(MATERIAL PROVIDED)

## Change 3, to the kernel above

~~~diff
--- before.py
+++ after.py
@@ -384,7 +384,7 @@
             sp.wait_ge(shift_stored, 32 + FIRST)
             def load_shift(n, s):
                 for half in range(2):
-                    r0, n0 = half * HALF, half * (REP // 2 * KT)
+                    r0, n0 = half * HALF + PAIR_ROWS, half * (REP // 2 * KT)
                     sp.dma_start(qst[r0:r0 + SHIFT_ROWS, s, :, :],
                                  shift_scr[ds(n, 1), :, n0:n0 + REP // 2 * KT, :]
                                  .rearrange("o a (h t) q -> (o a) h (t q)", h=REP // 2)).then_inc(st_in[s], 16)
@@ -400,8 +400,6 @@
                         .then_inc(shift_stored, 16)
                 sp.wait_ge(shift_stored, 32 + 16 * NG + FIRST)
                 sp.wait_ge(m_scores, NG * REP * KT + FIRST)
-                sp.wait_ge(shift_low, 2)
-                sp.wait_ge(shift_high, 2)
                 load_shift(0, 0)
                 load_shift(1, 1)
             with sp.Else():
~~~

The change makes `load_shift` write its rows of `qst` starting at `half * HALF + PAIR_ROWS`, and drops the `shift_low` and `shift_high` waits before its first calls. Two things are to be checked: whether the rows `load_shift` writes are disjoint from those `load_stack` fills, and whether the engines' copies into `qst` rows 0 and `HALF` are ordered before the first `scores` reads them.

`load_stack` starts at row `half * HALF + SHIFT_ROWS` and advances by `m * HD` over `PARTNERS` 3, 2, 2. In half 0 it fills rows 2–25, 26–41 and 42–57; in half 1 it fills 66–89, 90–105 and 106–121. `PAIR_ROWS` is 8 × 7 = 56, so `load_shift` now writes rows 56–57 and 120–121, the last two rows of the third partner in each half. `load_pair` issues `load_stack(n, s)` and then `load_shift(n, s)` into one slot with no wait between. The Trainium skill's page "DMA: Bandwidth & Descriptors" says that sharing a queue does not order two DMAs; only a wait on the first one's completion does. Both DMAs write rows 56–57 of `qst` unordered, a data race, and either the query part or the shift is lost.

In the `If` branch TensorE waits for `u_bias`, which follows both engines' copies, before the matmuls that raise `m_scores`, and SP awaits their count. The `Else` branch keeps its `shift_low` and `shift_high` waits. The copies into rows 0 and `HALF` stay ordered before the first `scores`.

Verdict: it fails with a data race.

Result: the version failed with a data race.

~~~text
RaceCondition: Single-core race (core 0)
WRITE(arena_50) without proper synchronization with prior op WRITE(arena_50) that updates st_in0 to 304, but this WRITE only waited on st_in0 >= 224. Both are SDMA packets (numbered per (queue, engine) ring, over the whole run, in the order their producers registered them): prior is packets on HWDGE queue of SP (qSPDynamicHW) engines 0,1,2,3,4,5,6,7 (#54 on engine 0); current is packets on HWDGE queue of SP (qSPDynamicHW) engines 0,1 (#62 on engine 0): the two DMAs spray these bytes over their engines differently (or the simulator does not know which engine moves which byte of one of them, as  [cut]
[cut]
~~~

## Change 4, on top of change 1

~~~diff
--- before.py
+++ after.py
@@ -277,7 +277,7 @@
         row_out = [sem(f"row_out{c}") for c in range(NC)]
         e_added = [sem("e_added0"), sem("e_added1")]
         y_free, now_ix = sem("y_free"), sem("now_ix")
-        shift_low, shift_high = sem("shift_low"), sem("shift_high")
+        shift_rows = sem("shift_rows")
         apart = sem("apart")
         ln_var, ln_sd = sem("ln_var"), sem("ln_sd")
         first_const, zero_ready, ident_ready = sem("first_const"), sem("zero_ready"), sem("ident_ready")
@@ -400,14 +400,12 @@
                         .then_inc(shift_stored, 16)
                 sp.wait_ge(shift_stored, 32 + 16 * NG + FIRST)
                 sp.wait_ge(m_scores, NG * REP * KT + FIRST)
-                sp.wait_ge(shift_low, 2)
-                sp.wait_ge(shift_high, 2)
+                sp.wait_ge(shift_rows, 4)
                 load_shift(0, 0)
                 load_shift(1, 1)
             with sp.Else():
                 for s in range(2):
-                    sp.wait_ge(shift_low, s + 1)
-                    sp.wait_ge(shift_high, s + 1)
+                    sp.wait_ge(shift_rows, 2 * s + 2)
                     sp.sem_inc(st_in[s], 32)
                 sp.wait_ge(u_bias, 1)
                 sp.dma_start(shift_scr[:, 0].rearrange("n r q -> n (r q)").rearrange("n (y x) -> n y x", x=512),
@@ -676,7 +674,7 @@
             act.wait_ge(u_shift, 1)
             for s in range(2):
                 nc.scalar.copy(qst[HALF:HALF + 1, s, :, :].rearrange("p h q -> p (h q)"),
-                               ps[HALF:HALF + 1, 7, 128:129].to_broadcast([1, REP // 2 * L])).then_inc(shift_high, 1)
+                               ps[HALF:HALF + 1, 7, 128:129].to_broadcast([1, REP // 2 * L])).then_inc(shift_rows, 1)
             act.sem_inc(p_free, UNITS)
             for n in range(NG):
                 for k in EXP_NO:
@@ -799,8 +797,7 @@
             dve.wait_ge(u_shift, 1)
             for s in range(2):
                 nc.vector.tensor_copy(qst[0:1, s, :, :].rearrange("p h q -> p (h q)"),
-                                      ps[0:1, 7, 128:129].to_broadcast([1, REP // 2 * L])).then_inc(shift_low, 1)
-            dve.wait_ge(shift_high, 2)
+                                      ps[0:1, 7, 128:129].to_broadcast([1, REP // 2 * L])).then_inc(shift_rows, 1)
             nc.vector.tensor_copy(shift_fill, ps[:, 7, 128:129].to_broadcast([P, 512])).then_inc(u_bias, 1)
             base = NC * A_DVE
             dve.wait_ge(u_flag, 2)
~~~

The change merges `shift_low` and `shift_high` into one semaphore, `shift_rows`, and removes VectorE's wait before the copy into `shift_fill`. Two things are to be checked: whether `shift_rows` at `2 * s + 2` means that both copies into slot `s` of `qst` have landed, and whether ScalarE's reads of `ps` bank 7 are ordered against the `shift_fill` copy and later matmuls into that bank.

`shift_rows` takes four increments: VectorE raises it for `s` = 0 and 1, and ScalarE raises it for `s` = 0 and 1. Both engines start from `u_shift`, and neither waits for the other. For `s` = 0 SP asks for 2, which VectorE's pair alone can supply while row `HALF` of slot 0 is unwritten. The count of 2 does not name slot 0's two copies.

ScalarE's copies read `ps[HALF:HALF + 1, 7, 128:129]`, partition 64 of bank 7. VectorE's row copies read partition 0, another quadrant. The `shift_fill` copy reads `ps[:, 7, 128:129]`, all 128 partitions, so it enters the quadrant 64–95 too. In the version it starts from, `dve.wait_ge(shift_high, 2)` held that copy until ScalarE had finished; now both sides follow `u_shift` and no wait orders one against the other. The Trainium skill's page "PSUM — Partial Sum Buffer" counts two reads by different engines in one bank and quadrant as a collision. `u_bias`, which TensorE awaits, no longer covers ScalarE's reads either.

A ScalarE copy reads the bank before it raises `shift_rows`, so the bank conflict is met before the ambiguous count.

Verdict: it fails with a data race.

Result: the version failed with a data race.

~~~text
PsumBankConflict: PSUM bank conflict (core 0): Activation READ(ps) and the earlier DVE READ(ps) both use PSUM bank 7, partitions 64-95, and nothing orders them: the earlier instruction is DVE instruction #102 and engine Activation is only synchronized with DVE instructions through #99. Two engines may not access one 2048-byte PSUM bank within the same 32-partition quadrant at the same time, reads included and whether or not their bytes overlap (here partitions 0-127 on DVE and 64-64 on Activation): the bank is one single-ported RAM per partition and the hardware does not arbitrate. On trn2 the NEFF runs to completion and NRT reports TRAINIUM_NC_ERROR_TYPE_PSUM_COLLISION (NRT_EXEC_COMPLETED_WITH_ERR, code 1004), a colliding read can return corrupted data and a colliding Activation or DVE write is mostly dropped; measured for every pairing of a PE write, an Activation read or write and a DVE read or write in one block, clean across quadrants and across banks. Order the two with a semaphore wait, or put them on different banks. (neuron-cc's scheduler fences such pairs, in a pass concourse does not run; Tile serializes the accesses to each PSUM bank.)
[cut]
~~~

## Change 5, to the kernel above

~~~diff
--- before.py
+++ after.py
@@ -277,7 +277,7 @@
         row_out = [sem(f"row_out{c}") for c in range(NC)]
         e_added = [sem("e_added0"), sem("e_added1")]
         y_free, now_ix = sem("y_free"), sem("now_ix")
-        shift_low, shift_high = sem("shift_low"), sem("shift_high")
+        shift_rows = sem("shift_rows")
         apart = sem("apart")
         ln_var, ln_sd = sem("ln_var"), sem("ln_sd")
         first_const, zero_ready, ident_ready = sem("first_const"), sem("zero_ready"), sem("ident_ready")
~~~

(End MATERIAL PROVIDED)

The expected output is the exact run of lines from the start of the entries through the line with "The change makes", inclusive.

## Change 3, to the kernel above

~~~diff
--- before.py
+++ after.py
@@ -384,7 +384,7 @@
             sp.wait_ge(shift_stored, 32 + FIRST)
             def load_shift(n, s):
                 for half in range(2):
-                    r0, n0 = half * HALF, half * (REP // 2 * KT)
+                    r0, n0 = half * HALF + PAIR_ROWS, half * (REP // 2 * KT)
                     sp.dma_start(qst[r0:r0 + SHIFT_ROWS, s, :, :],
                                  shift_scr[ds(n, 1), :, n0:n0 + REP // 2 * KT, :]
                                  .rearrange("o a (h t) q -> (o a) h (t q)", h=REP // 2)).then_inc(st_in[s], 16)
@@ -400,8 +400,6 @@
                         .then_inc(shift_stored, 16)
                 sp.wait_ge(shift_stored, 32 + 16 * NG + FIRST)
                 sp.wait_ge(m_scores, NG * REP * KT + FIRST)
-                sp.wait_ge(shift_low, 2)
-                sp.wait_ge(shift_high, 2)
                 load_shift(0, 0)
                 load_shift(1, 1)
             with sp.Else():
~~~

The change makes `load_shift` write its rows of `qst` starting at `half * HALF + PAIR_ROWS`, and drops the `shift_low` and `shift_high` waits before its first calls. Two things are to be checked: whether the rows `load_shift` writes are disjoint from those `load_stack` fills, and whether the engines' copies into `qst` rows 0 and `HALF` are ordered before the first `scores` reads them.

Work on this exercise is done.